Choice of VSS to achieve performance, low data cost, and fault-tolerance
joebebel opened this issue · 2 comments
The fundamental problem is described very well in the DKG in the Wild paper: "the difficulty of differentiating between a slow node and a faulty node in the asynchronous setting are the primary sources of the added complexity."
Basically a slow node (or a faulty node that comes back online) must be able to complete the DKG, however, if the other nodes have already signed "ready", then it's difficult to guarantee share distribution for the slow/faulty node. The DKG in the Wild paper solves this because when HybridVSS succeeds, the slow nodes are guaranteed to recover because even if the dealer goes offline, everyone else can share to them.
I still think using univariate polynomials is a good idea because HybridVSS is just pretty expensive by itself. But we have to figure out exactly how to do it.
Just to enumerate some options:
- Post everyone's shares in some kind of verifiable-but-encrypted form "on chain". Optimistically, if the shares are only 48 bytes and there are 10,000 shares, and say we need to run 50 VSS instances, that's about 2.4MB chain storage per DKG. Not sure if that estimate is really realistic though. The "verifiable" part might make it more expensive. Maybe the data amount is not prohibitively expensive, but not ideal either.

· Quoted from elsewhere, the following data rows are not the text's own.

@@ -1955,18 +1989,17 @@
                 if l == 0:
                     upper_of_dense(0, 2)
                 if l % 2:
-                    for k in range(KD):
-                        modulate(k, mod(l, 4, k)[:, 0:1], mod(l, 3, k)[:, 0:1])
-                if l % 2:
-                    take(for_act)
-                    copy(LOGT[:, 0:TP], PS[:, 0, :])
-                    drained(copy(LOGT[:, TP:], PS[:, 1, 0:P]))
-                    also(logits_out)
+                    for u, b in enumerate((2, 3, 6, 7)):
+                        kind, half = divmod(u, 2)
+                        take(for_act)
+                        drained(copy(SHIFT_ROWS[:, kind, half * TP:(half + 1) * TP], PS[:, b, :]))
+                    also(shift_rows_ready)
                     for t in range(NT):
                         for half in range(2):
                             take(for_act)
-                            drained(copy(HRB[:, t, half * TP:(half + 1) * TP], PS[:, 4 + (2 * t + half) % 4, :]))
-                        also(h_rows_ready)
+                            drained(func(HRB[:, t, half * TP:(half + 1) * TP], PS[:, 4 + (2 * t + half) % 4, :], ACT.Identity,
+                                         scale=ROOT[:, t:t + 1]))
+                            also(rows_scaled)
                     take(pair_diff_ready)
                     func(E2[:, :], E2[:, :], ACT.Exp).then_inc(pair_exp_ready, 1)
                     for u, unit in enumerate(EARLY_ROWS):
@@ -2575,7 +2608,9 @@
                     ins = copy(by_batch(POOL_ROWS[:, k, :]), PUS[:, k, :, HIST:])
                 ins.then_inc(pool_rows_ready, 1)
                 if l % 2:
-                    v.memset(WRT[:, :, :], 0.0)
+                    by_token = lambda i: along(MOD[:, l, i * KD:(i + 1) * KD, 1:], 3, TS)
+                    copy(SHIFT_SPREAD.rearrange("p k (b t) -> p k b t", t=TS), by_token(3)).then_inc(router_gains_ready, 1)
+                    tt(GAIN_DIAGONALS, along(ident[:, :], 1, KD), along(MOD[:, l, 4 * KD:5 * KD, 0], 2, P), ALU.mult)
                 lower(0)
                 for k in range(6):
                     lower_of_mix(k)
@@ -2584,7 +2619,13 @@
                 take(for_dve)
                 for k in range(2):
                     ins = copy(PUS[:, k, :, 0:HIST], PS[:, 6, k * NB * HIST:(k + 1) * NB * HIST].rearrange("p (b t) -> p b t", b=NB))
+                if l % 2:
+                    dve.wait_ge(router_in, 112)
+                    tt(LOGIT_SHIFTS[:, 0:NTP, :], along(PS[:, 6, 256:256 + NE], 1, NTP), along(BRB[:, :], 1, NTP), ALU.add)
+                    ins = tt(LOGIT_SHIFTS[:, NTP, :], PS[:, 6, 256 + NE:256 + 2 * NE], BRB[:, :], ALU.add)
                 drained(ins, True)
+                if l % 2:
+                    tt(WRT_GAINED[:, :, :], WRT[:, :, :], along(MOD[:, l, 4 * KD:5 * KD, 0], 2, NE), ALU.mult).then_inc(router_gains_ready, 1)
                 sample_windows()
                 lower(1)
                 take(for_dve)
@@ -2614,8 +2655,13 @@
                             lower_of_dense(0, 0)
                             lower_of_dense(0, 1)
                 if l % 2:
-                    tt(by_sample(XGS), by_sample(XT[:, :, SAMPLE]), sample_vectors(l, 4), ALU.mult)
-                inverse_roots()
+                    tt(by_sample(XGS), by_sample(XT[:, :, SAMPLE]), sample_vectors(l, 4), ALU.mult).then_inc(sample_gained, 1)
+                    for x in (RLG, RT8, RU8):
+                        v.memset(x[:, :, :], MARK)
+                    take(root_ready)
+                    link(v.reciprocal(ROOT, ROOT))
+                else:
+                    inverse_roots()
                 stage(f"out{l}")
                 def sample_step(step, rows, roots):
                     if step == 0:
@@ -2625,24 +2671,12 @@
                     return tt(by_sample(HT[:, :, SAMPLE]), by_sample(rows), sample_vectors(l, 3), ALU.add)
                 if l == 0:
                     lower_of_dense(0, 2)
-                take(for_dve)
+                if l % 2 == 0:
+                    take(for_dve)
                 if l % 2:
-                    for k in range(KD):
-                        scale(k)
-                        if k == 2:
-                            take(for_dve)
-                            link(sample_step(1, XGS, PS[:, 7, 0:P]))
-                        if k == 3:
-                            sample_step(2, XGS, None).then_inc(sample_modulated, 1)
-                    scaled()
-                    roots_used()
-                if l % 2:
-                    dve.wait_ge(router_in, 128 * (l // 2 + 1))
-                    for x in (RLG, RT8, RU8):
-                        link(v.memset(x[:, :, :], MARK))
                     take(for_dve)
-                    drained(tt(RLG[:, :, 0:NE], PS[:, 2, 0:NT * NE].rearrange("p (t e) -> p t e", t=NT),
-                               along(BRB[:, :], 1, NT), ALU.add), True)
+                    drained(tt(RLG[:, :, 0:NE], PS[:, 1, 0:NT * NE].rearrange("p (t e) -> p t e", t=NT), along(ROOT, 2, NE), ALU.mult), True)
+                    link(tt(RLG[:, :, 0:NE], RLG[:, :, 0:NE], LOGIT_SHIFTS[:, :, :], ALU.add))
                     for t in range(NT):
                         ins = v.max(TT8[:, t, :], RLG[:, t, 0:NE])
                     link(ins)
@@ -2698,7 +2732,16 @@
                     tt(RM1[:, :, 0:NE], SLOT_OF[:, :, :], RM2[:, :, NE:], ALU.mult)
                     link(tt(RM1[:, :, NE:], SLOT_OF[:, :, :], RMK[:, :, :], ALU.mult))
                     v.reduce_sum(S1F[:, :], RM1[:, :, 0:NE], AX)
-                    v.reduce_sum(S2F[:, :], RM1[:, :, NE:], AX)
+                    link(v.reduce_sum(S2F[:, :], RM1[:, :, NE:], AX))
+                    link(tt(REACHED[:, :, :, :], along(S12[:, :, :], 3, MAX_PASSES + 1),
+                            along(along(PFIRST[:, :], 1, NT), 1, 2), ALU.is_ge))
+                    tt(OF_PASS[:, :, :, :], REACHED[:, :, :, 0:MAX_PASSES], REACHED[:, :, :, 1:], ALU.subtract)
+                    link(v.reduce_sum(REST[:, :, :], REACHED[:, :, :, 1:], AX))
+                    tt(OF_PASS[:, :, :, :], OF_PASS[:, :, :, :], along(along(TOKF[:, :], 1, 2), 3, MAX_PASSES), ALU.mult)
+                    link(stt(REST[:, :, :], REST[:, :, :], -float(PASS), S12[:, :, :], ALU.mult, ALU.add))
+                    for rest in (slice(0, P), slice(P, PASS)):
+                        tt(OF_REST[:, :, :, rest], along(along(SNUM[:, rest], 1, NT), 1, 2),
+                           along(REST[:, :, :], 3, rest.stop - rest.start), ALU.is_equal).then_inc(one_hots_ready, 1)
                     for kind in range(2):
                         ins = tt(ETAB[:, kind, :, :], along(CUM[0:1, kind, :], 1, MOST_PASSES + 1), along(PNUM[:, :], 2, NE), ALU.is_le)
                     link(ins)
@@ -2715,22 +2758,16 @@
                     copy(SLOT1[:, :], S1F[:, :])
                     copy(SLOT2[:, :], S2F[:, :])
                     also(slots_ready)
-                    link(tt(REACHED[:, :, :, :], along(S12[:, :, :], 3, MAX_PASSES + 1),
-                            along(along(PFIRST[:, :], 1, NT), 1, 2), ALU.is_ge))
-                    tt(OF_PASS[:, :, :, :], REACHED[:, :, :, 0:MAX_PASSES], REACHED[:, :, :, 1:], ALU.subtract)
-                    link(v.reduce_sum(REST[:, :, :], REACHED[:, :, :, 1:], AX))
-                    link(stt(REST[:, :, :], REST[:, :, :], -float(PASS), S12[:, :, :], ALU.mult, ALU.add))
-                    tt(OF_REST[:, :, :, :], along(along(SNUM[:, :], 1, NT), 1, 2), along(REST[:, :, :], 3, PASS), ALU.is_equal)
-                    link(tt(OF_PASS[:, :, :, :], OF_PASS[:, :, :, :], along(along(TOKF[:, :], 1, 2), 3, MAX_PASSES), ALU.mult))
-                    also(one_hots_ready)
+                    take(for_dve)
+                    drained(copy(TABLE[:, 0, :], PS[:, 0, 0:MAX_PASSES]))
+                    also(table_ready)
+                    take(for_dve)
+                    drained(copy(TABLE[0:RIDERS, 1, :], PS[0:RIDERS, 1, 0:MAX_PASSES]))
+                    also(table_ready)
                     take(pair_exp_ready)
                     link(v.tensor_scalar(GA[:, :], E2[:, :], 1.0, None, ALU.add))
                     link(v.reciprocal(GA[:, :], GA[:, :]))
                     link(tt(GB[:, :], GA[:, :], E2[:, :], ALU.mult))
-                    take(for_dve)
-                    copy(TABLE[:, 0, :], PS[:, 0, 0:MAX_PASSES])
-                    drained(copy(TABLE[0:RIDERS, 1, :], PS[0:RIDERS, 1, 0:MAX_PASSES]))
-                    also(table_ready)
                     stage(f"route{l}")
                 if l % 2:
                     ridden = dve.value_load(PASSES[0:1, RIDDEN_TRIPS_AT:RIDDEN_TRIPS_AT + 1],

- Keep trying to patch the univariate scheme to work cryptographically. I really think this should be possible, the challenge is in the details. Maybe there's suboptions for option (2), let's say (2a) and (2b). (2a) is to get consensus on which nodes complete each VSS (and overall DKG) instead of running each VSS separately - the way to make it work is maybe to not treat the VSS instances as independent (because then the faulty nodes might differ between VSS instances) but to also achieve consensus on what nodes have finished common sets of VSS. (2b) is to encrypt the shares in some publicly verifiable way (further investigation needed)
- Maybe use cryptoeconomics instead of verification. That is, the dealer distributes a big blob of everyone's shares (encrypted individually) and each node has no hope of verifying that other's shares are valid, but if someone else's shares turn out invalid, this fact can be verifiably revealed later (even after VSS is complete) and the dealer can be slashed
I actually rather like option 3 now that I consider it more. It uses very little on chain data (more or less the protocol described in the call on Tuesday), has low cryptographic and computational complexity, and particularly cheap in the optimistic case where no one tries to cheat and there are few/no network failures.
The scalability of (1) bothers me. it wastes a lot of resources to handle a non-optimistic case (bad behavior by the dealer) and the scalability of number of shares is itself part of the security of the system (a larger number of shares and therefore increased granularity/resolution can help the security, particularly if there are many small weight nodes in the system)
The cost of running VSS over Tendermint is probably not worth the benefits. In particular the encrypted shares need to be checked for consistency by everyone, which is not only difficult but also not cheap computationally. Not impossible to make it work out but there is a straightforward approach using AVSS which can be made fast, so that seems like the better option.
Cost mitigation measures can be implemented in the future, so the plan is to go with VSS over Tendermint.